#### WHAT TO WORK ON
From the entries below, copy every line that holds the word "faster".

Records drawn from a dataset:

+++++

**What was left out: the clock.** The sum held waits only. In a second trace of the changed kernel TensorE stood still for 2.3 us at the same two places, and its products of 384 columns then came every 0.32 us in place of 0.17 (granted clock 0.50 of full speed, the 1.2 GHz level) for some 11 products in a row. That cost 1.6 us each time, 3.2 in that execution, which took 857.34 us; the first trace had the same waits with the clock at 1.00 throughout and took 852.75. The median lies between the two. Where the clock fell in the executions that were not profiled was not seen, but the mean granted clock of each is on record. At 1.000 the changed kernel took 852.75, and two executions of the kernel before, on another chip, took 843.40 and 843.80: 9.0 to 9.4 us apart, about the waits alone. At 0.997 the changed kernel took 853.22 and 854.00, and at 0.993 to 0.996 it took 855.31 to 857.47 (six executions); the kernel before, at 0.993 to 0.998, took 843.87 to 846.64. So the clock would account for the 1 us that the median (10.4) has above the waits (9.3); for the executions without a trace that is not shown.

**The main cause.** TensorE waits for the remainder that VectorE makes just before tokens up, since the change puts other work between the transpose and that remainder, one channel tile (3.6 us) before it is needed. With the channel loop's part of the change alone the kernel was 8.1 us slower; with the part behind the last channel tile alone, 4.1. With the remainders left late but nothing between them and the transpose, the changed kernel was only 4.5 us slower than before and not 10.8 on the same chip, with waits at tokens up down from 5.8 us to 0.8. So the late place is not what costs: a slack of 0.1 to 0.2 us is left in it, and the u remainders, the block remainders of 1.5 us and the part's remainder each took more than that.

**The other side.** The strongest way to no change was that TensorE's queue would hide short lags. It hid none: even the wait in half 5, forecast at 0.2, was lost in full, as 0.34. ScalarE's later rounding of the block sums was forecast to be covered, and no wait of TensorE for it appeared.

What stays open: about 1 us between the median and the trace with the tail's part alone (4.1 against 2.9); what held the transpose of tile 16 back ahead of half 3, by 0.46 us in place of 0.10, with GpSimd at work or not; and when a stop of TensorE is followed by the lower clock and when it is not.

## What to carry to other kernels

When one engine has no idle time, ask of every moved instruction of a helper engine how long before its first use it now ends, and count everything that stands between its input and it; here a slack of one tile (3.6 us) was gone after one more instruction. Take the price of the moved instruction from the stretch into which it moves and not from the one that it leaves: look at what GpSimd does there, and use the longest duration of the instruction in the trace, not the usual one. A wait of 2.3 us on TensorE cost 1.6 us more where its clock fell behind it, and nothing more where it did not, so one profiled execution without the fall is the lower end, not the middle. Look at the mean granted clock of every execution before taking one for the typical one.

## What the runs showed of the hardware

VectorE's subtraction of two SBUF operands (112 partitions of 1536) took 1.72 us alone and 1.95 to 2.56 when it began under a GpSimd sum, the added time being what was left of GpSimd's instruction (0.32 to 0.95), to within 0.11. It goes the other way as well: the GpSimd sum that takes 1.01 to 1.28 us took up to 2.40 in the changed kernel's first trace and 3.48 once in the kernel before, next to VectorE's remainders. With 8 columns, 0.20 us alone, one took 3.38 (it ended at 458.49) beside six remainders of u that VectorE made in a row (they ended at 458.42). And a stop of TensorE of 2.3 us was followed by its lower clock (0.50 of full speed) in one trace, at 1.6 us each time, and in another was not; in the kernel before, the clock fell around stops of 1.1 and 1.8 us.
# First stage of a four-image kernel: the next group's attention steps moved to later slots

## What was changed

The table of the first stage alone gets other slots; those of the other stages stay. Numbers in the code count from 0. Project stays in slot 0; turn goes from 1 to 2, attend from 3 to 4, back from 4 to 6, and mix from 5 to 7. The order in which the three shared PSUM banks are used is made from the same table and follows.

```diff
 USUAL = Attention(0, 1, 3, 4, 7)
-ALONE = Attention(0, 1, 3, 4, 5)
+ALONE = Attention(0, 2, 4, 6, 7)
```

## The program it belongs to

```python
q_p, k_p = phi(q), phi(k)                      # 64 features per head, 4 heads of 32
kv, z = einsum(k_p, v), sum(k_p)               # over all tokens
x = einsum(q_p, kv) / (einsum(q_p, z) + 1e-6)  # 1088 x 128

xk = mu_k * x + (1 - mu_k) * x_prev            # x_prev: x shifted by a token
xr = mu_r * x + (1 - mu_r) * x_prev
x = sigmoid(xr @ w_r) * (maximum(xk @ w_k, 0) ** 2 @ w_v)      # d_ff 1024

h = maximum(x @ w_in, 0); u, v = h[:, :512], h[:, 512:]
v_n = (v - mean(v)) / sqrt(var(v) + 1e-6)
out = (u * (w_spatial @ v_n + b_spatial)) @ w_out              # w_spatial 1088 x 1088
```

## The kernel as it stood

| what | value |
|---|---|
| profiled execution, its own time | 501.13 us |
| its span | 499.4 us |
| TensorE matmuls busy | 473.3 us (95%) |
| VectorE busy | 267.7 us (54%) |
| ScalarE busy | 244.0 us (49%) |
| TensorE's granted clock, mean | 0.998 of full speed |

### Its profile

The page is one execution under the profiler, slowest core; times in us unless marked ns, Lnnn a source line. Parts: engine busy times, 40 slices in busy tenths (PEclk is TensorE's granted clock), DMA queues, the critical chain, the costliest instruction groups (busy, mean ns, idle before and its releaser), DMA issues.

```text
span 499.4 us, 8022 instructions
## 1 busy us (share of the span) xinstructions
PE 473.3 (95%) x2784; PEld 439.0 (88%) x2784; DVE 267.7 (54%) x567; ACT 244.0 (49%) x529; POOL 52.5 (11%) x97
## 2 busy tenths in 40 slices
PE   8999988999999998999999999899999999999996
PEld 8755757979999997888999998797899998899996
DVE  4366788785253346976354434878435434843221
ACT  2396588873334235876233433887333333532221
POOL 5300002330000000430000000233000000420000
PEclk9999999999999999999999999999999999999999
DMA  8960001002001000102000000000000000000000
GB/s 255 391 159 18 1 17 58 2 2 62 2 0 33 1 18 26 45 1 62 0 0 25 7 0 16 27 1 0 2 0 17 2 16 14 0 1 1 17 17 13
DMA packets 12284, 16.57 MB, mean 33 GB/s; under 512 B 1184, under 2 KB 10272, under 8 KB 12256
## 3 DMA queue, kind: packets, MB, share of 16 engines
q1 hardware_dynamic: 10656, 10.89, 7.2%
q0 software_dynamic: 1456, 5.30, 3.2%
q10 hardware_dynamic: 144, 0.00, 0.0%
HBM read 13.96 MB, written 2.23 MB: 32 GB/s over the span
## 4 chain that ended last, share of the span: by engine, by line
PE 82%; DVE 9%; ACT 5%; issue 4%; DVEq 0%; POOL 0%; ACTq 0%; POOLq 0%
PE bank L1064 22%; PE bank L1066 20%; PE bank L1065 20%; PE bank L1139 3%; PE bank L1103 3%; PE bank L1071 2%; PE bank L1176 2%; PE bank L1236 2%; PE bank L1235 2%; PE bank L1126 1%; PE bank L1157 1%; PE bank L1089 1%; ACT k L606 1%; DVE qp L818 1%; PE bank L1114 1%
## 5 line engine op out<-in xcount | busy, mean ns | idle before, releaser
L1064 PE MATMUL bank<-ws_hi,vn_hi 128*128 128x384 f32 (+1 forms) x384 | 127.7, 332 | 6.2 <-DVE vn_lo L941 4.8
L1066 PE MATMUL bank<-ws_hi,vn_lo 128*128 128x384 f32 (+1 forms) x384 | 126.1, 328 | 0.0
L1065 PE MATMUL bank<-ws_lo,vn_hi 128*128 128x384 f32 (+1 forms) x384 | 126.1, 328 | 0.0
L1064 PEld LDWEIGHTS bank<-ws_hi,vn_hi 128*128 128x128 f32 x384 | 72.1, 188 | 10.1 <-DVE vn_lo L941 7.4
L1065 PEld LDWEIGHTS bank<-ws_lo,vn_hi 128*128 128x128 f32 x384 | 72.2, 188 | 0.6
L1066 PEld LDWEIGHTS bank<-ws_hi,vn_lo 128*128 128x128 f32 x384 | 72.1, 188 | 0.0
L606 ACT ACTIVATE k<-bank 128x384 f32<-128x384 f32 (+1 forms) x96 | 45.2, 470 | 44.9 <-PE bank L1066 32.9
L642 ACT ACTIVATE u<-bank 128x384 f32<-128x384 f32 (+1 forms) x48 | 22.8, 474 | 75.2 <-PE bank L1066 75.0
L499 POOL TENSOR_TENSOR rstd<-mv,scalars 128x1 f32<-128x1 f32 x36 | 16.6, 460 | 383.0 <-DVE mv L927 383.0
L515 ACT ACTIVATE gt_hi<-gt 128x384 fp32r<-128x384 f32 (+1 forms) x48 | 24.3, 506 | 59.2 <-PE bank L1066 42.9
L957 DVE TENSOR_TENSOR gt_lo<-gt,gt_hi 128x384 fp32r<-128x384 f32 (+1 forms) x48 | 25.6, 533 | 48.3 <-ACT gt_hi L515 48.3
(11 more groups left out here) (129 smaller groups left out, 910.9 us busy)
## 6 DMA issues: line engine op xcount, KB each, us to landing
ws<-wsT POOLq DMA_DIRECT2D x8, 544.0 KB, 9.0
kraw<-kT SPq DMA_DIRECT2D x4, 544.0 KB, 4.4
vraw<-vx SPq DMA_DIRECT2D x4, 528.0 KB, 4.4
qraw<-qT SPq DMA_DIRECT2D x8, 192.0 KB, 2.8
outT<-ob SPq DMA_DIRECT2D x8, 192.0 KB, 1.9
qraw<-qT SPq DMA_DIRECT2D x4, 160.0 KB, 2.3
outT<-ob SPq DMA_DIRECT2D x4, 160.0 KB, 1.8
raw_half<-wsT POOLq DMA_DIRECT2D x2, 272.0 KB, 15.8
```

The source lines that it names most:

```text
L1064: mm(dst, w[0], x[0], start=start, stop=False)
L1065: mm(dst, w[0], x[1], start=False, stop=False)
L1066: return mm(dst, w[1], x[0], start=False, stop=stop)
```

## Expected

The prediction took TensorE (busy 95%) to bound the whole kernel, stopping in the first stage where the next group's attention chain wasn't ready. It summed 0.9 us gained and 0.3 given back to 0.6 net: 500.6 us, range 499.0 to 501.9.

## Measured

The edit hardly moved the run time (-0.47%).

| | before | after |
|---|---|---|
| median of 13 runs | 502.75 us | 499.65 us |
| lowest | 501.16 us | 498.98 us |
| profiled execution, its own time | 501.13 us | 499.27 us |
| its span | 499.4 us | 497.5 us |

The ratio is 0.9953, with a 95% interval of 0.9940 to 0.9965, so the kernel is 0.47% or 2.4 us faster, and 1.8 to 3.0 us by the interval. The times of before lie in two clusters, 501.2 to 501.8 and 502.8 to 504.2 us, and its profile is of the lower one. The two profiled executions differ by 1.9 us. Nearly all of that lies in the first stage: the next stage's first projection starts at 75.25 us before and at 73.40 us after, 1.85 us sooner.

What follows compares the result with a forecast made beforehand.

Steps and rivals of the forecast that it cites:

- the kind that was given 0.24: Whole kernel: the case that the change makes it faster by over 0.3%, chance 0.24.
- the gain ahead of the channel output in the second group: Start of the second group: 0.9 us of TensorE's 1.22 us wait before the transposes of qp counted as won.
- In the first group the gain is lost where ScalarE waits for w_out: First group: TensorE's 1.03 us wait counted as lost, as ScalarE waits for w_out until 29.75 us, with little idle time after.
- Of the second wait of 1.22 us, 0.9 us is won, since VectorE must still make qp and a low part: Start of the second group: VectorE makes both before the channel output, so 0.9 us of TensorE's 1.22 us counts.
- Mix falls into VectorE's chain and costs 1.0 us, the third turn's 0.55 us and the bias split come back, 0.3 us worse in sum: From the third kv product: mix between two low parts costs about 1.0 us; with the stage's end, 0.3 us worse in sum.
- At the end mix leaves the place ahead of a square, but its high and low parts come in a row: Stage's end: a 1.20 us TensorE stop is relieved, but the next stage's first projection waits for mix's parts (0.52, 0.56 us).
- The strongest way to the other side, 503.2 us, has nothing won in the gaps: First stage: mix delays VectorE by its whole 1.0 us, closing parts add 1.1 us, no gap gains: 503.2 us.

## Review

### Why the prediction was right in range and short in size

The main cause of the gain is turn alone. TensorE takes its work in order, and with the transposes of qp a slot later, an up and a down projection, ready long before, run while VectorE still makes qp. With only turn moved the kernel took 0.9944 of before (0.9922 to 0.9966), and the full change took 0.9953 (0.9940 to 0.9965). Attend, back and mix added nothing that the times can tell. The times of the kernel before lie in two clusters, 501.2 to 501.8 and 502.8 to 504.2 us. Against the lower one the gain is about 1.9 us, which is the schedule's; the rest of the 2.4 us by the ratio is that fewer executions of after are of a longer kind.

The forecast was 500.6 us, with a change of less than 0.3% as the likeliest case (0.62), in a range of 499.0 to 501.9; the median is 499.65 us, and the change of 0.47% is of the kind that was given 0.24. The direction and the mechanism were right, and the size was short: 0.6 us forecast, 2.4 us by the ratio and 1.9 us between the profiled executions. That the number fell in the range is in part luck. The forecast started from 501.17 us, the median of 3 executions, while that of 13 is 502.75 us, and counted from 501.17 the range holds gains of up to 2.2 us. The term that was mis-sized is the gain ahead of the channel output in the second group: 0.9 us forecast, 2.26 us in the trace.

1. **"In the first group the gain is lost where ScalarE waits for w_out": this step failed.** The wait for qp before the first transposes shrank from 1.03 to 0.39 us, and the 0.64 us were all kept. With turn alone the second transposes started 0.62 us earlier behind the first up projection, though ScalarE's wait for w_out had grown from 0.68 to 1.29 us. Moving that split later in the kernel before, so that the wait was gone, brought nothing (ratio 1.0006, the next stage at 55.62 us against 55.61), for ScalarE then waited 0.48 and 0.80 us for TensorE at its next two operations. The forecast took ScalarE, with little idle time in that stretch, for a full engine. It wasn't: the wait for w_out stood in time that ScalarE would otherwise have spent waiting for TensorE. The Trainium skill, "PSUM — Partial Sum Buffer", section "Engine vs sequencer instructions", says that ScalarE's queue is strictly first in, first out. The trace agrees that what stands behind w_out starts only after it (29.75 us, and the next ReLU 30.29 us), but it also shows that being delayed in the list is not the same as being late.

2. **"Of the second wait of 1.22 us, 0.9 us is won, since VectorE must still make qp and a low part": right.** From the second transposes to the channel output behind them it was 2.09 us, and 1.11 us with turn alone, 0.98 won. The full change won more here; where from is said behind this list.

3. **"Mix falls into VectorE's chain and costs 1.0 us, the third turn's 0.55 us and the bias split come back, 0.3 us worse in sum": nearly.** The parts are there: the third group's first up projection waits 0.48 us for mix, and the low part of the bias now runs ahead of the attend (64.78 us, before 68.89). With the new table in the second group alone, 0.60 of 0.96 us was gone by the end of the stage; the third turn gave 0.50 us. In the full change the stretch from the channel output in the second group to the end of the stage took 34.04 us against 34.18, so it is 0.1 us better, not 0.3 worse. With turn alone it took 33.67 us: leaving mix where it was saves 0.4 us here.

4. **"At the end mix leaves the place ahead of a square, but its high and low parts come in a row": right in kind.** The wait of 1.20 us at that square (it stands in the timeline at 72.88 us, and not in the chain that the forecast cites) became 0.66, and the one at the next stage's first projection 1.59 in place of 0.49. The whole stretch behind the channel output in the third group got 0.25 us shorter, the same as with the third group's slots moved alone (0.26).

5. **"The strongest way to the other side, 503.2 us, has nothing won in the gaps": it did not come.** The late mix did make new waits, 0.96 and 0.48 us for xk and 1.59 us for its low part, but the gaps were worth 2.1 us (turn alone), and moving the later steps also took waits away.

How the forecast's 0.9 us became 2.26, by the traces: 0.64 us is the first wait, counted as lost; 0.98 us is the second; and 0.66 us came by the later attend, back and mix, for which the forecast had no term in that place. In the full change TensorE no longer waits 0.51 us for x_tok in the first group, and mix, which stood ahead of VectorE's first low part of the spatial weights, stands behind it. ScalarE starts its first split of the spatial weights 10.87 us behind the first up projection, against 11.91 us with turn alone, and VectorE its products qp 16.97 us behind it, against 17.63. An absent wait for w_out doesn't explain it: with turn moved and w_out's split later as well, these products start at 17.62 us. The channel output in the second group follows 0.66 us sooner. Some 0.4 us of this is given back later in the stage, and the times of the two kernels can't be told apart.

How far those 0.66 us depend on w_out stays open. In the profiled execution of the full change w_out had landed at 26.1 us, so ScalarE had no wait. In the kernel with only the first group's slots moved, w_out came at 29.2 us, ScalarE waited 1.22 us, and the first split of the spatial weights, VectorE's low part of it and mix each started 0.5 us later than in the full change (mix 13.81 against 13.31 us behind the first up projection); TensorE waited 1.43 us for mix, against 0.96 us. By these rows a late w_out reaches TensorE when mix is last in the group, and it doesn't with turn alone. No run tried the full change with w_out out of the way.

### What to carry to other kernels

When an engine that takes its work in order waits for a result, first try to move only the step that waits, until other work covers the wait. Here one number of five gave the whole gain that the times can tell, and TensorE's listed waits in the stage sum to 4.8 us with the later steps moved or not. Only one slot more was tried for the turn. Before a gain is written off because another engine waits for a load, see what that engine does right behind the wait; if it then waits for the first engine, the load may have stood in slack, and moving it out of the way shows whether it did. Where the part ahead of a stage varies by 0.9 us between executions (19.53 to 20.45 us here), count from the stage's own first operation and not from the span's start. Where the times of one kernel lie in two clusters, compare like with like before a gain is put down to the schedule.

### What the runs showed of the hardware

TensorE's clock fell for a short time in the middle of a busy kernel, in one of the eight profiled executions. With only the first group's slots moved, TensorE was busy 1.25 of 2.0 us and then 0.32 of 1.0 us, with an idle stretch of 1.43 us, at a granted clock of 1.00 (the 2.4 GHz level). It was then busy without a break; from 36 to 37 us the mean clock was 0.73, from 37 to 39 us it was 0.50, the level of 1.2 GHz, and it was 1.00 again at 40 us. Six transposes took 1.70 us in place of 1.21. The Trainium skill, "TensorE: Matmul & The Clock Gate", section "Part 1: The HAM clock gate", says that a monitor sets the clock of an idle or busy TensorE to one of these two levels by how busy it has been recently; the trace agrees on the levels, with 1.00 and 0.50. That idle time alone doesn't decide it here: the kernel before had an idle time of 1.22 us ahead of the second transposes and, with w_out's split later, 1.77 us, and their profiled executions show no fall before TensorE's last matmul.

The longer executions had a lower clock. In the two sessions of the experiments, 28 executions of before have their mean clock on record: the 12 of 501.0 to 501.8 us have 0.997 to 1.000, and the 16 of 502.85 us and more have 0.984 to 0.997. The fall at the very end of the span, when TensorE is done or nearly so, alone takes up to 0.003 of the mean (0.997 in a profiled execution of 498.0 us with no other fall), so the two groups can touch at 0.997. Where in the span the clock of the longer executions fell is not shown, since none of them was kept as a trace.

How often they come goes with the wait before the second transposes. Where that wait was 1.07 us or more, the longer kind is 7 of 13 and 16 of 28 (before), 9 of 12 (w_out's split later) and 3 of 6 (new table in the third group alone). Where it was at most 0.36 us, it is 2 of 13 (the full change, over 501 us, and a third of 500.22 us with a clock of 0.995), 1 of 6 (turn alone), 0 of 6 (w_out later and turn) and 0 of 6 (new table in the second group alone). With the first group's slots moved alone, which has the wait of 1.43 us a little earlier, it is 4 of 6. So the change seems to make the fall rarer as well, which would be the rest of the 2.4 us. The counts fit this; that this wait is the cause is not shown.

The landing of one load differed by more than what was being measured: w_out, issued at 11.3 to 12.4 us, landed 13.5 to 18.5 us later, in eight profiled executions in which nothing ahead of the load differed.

+++++

#### ANSWER TO THIS TASK
The ratio is 0.9953, with a 95% interval of 0.9940 to 0.9965, so the kernel is 0.47% or 2.4 us faster, and 1.8 to 3.0 us by the interval. The times of before lie in two clusters, 501.2 to 501.8 and 502.8 to 504.2 us, and its profile is of the lower one. The two profiled executions differ by 1.9 us. Nearly all of that lies in the first stage: the next stage's first projection starts at 75.25 us before and at 73.40 us after, 1.85 us sooner.
- the kind that was given 0.24: Whole kernel: the case that the change makes it faster by over 0.3%, chance 0.24.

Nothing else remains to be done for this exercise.